INcubes Demo Day INtake02 for all intensive purposes was a glowing success, even though it was up against a blockbuster of all geek events, the Apple iPhone 5 launch. The 200+ private invitees didn’t complain, even with the last minute onslaught of standing room only attendees. Hopefully you were one of the lucky people to be there or watched the live stream via www. INcubes.com/tunein and ITBusiness.ca, where you can still watch the webcast replay.
From 1:00 pm to 1:29 pm within the walls of Toronto Stock Exchange there was a noticeable calm, before the storm that is. At 2:00 pm the mood changed noticeably as each startup founder took the stage to try and woo the crowd of investors. Not the easiest of tasks, especially knowing that their 6 minutes could make or break the future of their company. No pressure.

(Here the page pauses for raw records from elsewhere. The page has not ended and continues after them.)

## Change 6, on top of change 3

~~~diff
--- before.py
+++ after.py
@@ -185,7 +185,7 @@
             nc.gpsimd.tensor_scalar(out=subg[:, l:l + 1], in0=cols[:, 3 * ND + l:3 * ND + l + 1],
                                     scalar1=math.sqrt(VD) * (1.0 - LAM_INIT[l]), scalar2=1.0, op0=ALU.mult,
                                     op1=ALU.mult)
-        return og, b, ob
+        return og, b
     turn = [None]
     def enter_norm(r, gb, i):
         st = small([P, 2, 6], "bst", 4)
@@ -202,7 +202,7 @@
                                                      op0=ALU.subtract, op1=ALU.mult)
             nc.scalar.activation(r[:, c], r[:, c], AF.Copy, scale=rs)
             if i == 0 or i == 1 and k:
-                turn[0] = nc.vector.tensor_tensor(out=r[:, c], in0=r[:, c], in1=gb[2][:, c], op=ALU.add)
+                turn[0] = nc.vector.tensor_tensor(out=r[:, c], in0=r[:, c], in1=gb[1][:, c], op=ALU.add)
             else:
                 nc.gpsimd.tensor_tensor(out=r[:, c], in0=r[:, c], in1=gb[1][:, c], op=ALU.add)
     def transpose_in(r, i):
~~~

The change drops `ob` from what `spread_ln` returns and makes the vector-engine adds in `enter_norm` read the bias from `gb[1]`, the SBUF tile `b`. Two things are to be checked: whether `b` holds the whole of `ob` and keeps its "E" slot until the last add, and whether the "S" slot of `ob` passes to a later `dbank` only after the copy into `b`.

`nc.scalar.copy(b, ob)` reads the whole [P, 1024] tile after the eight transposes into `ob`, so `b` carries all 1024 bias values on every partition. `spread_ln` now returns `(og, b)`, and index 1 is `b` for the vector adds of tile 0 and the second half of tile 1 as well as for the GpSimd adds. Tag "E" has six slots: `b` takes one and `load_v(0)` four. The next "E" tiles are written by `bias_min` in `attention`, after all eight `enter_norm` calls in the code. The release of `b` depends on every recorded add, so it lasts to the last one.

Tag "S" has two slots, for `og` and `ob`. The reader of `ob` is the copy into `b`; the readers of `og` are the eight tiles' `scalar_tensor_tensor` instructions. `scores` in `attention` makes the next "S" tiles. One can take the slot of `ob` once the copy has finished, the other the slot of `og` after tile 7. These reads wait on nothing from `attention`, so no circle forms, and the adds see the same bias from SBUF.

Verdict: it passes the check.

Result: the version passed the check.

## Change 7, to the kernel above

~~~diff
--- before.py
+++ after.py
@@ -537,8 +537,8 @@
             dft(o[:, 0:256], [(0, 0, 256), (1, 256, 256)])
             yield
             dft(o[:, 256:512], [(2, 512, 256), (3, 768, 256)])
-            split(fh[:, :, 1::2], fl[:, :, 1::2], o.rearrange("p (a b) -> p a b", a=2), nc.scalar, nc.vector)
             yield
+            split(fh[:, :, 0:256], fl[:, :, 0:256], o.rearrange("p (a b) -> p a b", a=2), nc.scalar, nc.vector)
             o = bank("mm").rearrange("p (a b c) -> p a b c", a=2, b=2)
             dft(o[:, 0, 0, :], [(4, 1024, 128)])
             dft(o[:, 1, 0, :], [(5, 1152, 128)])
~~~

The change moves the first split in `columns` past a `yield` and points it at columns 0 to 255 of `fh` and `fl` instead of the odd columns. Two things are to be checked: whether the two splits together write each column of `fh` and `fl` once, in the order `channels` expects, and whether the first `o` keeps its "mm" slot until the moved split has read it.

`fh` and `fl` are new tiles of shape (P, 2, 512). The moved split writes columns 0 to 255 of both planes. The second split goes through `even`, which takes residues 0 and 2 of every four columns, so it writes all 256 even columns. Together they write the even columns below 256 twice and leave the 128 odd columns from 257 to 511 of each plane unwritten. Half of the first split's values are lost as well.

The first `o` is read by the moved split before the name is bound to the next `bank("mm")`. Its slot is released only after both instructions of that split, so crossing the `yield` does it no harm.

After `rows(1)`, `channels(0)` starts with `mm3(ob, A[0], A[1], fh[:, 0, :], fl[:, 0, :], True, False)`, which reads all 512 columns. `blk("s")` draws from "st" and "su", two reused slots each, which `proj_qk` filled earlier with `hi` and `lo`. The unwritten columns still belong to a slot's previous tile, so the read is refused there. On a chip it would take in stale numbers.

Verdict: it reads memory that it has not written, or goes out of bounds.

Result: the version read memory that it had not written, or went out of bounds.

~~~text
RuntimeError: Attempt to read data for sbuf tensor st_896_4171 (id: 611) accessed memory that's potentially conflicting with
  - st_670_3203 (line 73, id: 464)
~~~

During the demos, Twitter was flooded with 140 character encouragements, with only a few people ballsy enough to say how they really felt about the startup ideas and pitches. I was lucky enough to be at the helm (as a host) along with Brian Jackson of ITBusiness, so together we dug up some dirt through interviewing and a little antagonizing.

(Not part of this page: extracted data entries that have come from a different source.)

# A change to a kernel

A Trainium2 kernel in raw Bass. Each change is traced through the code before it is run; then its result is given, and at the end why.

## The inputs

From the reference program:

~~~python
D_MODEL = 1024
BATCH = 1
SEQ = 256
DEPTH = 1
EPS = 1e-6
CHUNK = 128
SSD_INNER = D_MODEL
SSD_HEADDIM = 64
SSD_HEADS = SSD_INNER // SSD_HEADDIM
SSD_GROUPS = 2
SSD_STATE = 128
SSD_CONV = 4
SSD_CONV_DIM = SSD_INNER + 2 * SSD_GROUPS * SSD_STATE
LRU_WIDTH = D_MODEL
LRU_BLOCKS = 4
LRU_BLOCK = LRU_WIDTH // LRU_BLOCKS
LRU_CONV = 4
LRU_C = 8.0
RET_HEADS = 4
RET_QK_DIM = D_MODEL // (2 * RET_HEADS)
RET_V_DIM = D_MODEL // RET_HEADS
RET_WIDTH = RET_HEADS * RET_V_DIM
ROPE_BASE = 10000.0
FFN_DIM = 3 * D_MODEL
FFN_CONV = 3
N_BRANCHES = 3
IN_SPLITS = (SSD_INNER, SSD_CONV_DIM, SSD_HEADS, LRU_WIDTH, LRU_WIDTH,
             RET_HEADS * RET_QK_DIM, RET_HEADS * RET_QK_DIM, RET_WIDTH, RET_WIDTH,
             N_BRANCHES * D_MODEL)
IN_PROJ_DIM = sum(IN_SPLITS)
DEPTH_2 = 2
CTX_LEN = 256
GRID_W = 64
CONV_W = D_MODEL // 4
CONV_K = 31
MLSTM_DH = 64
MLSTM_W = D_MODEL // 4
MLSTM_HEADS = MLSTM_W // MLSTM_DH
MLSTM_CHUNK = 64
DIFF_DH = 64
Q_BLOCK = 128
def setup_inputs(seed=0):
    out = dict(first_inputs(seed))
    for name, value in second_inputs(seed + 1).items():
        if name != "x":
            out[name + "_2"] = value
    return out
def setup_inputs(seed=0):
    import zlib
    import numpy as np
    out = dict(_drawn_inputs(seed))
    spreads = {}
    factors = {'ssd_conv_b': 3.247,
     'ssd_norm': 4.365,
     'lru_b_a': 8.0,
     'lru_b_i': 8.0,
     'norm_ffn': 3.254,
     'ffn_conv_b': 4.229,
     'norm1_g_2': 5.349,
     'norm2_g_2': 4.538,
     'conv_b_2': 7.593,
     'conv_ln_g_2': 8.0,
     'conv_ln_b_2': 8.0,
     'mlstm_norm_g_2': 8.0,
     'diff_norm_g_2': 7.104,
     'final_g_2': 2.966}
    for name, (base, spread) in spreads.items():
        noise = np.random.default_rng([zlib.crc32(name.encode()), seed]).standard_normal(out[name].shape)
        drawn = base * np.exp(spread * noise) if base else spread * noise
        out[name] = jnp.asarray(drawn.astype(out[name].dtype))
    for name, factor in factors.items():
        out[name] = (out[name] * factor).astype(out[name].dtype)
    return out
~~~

So what was the overall consensus? Hovr.me had the crowd wrapped around its finger at the thought of being able to purchase cool things, as seen on Pinterest. The “how it works” aspect seemed to be a vague mystery to viewers, but the concept was just too tempting to not nibble, as per the crowd surrounding the team after the demos.
Game Day was next and worked hard to woo the seemingly non-sports fan crowd. The Twitter & crowd consensus rated the app idea 3rd out of the four presented. However one VC guest from the US pointed out, “with the right corporate sponsorship, this app could be a real winner. Without it, Its got no legs.”

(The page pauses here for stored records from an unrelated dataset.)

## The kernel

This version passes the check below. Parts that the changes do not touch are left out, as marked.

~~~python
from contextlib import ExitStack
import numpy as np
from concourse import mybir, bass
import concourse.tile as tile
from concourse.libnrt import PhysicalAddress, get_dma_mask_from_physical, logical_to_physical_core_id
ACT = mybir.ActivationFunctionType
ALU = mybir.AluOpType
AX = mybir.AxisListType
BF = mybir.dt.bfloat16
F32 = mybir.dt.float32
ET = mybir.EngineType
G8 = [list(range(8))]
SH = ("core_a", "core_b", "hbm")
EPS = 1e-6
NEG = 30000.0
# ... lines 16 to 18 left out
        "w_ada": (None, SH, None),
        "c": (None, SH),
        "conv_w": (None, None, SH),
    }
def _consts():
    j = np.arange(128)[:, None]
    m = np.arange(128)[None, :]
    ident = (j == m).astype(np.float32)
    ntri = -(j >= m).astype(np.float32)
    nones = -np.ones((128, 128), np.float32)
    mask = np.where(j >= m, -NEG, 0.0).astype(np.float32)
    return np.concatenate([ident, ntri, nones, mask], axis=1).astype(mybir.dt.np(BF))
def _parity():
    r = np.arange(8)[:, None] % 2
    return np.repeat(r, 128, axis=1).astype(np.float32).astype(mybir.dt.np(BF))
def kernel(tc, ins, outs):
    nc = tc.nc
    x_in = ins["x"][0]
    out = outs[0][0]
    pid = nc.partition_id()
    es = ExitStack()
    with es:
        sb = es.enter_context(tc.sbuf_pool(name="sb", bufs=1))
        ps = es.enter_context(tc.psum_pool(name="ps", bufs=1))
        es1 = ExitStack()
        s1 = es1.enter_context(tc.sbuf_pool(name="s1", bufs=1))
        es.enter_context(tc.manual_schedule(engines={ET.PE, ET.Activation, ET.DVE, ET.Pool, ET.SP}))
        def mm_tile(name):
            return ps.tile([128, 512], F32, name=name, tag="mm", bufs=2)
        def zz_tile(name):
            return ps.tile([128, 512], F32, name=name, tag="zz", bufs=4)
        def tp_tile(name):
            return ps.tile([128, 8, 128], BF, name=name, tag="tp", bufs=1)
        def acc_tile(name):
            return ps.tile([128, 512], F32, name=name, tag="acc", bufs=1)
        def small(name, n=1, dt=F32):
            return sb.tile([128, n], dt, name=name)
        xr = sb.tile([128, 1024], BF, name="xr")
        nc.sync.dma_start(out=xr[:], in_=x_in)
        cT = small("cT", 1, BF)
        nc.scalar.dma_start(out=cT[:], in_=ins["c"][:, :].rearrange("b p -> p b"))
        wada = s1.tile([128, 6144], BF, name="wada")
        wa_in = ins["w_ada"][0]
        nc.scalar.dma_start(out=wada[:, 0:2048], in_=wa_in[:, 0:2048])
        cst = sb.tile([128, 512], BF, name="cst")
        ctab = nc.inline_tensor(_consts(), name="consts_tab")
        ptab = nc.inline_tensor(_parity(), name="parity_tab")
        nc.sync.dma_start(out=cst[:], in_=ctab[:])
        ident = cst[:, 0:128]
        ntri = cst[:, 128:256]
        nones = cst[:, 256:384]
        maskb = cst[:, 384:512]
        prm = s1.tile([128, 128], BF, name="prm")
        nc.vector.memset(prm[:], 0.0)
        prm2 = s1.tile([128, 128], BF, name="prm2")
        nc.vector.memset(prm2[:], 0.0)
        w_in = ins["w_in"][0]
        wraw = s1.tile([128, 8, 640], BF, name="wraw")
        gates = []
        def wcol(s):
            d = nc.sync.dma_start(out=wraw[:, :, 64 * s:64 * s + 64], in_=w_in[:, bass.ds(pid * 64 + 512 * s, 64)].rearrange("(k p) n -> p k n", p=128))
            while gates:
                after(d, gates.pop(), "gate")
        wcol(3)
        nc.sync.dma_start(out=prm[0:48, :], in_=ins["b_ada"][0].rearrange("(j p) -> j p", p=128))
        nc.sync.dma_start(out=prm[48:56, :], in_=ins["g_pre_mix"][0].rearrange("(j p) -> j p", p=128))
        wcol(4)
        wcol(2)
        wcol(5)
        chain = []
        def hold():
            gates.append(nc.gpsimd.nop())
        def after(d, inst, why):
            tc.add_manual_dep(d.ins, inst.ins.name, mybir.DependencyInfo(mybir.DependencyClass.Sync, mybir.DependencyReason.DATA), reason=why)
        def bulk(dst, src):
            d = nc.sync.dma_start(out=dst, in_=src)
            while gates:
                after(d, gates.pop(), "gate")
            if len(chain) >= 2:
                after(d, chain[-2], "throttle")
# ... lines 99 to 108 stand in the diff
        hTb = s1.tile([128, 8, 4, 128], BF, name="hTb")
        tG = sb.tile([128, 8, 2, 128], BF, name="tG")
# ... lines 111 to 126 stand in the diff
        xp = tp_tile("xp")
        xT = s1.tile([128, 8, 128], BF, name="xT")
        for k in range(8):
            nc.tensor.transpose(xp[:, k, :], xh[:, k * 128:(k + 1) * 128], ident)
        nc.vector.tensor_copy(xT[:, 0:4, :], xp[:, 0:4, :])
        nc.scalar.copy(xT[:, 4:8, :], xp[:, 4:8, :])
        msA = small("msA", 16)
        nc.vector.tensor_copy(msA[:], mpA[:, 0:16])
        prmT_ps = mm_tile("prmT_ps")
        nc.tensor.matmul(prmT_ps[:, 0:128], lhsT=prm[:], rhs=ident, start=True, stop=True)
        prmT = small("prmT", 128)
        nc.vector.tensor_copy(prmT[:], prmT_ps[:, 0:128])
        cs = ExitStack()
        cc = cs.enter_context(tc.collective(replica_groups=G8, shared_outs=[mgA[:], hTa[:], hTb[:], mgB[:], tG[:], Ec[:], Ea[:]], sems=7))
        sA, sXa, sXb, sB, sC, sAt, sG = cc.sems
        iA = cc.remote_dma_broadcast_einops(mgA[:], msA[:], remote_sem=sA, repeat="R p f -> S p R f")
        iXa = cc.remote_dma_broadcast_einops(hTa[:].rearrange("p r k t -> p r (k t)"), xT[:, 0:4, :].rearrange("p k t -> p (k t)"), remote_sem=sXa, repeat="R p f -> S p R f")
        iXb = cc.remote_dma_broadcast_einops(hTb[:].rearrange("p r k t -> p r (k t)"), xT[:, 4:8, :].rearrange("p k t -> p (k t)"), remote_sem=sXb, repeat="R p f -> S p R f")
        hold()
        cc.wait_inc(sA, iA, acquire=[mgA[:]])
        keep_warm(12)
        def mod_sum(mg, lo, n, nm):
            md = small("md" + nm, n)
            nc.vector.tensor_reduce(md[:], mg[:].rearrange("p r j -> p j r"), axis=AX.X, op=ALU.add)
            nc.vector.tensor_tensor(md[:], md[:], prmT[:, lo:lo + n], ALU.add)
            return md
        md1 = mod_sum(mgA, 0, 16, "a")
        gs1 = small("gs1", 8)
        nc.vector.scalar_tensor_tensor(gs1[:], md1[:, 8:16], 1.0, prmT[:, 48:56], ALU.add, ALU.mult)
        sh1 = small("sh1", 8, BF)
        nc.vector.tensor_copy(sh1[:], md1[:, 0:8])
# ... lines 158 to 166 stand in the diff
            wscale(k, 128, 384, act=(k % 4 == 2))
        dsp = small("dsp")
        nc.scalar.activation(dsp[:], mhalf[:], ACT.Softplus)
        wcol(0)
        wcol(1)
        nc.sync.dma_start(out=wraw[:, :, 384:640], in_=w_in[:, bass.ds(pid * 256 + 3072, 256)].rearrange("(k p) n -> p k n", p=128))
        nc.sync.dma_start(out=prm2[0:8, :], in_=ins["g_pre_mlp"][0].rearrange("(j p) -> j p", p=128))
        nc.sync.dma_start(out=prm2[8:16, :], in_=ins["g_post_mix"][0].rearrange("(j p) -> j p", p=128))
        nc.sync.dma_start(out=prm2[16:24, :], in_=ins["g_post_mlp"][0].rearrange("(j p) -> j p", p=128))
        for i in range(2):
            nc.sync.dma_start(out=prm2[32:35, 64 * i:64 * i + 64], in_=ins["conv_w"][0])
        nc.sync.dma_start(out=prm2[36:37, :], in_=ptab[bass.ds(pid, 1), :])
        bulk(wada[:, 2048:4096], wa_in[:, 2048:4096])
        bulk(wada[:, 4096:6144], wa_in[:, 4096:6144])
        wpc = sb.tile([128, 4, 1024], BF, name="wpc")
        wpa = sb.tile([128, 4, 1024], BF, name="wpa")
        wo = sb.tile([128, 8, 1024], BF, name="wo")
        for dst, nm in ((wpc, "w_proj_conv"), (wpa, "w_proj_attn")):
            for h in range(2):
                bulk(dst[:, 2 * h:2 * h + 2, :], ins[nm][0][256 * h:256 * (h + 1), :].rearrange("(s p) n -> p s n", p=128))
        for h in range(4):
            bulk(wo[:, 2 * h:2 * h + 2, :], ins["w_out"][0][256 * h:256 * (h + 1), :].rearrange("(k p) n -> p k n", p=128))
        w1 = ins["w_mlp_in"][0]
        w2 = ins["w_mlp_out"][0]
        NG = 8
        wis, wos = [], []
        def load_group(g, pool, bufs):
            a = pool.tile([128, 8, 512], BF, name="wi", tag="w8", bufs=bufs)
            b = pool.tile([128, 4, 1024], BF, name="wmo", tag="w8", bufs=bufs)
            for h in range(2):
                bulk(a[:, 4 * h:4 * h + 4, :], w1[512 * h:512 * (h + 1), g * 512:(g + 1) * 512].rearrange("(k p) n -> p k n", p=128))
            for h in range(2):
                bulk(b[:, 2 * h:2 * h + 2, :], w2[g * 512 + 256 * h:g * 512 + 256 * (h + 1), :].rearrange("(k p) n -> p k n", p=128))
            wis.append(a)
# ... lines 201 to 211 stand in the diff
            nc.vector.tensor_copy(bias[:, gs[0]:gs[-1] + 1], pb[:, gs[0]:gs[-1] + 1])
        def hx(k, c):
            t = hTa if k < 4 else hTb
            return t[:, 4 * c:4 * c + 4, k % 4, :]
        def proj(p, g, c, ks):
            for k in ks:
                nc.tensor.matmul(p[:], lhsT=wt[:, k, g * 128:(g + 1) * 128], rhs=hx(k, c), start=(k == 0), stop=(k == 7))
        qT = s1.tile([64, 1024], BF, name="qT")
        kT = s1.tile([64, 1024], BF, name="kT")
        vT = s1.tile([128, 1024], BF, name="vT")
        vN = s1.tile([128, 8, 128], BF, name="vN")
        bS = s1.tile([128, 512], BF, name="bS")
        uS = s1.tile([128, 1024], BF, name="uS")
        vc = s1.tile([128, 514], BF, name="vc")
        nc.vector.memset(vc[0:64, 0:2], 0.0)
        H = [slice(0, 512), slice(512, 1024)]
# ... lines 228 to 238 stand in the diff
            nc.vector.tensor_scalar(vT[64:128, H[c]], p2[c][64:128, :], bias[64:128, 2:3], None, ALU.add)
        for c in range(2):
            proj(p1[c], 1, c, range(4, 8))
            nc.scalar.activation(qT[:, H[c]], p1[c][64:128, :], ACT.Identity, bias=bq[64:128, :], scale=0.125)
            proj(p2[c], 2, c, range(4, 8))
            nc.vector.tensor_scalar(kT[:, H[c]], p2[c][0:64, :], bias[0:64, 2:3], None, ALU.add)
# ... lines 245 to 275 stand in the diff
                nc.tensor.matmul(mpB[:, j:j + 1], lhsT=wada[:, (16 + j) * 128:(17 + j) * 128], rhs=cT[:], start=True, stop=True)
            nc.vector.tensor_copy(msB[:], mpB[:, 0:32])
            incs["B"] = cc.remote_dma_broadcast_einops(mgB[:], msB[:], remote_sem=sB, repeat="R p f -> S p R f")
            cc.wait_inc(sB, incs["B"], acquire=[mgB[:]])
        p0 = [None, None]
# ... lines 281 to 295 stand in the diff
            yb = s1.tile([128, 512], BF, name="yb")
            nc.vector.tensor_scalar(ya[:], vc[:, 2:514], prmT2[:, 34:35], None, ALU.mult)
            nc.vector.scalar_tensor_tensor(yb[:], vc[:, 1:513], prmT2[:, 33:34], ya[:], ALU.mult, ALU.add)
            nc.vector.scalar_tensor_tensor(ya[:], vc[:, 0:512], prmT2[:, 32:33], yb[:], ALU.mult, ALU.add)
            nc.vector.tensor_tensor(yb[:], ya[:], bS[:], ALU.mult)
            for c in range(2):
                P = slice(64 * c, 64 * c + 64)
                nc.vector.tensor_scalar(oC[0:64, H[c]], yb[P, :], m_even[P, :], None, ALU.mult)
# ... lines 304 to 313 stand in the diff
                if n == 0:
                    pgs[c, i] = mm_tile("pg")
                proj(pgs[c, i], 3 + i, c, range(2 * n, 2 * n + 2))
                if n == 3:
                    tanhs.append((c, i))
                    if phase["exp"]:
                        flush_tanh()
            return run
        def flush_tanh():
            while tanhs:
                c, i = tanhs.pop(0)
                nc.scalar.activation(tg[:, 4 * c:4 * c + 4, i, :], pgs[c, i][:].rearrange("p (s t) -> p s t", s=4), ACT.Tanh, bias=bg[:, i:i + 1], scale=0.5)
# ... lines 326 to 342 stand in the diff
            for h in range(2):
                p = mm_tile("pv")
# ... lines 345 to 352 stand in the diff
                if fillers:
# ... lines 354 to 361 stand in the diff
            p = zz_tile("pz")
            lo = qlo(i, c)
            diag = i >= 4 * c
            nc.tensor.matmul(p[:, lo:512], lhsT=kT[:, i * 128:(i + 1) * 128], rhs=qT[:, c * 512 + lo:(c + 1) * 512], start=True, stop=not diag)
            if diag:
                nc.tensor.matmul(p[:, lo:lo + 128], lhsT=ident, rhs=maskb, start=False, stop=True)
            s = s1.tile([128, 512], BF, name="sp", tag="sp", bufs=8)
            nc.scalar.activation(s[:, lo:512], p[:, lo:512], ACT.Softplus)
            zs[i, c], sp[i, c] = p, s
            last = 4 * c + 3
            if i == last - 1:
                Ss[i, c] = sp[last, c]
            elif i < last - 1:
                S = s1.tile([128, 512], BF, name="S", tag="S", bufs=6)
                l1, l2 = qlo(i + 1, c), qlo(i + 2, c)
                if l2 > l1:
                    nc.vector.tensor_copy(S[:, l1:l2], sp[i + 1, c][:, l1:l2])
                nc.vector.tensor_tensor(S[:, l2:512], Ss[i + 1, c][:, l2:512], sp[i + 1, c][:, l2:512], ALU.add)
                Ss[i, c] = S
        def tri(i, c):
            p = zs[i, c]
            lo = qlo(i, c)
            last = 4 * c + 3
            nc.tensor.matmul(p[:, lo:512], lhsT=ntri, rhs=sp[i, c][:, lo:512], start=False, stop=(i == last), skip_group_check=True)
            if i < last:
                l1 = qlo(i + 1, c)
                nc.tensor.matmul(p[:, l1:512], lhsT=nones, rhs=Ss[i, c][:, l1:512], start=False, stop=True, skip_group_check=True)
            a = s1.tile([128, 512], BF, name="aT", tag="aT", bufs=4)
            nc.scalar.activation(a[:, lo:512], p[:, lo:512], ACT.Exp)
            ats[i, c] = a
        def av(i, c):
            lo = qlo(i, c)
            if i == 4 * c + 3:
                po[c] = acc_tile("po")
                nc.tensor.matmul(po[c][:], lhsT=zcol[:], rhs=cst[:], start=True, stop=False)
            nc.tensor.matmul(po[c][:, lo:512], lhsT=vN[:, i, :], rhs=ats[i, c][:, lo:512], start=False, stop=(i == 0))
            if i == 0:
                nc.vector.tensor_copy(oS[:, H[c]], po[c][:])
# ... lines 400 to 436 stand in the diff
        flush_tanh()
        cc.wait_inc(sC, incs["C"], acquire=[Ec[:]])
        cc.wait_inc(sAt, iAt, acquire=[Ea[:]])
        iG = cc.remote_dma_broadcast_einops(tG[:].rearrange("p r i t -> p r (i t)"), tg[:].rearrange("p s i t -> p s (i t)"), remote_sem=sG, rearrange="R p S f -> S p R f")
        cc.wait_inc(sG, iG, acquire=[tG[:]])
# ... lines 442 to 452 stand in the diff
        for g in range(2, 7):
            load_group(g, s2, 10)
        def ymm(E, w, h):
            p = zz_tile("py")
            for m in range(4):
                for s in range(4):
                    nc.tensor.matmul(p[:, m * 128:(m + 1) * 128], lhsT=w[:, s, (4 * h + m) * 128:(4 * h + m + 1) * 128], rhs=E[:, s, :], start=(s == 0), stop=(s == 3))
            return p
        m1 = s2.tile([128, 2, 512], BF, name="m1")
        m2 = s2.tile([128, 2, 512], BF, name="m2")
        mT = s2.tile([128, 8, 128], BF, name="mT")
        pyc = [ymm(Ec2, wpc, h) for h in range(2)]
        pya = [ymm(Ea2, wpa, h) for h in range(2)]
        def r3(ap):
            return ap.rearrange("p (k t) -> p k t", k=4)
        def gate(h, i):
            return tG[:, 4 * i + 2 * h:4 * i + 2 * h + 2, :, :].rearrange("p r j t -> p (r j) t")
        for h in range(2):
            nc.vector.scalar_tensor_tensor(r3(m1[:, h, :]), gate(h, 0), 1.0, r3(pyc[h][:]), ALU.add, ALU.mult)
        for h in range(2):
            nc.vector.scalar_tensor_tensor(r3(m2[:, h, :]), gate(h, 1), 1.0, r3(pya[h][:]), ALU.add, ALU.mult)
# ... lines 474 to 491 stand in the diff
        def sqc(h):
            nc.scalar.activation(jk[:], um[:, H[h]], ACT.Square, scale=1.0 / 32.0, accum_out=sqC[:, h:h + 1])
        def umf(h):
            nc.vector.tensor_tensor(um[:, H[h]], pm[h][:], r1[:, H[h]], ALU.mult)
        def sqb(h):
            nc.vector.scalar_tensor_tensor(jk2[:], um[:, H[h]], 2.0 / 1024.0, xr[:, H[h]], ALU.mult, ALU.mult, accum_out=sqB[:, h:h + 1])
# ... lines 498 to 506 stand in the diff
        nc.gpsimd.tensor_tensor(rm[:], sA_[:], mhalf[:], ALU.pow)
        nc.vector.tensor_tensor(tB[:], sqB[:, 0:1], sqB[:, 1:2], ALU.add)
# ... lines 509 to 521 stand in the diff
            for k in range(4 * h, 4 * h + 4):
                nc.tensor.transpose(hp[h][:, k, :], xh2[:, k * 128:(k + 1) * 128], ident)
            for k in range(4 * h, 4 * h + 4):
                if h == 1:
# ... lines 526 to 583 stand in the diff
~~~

Event Holler came third to present and had the crowd pumped at their idea; to help promoters sell more tickets and give regular citizens a cut of the deal by sharing using social media (Facebook). An investor from BC pointed out: “With the current user base and traction they have built, they stand the best chance at investment out of all four.”
MyGoodNight was last to present and its founder seemed pretty pumped about it. Unfortunately the crowd couldn’t seem to grasp the technology and competitive difference behind the idea, so his excitement fell upon mostly deaf ears. In his defense, there’s a chance no one at the event knew where to go post-Demo day.
The night wrapped up with a keynote from Kirk Simpson of Wave Accounting. Kirk was able to tie in business common sense with a Mr. Rogers joke, making him an instant favorite. But the real showstoppers behind and in front of the screens were Ben Zlotnick, INcubes founder and Traviss Corry, INcubes managing director. They made the event look seamless, which is not an easy feat based on the crowd of media, investors and mentors.
So what does the end of Demo Day mean for these four startups? Well, for two they had investors lined up at the end of the event raring for due diligence. The rest? Fairytales with no ending…just yet.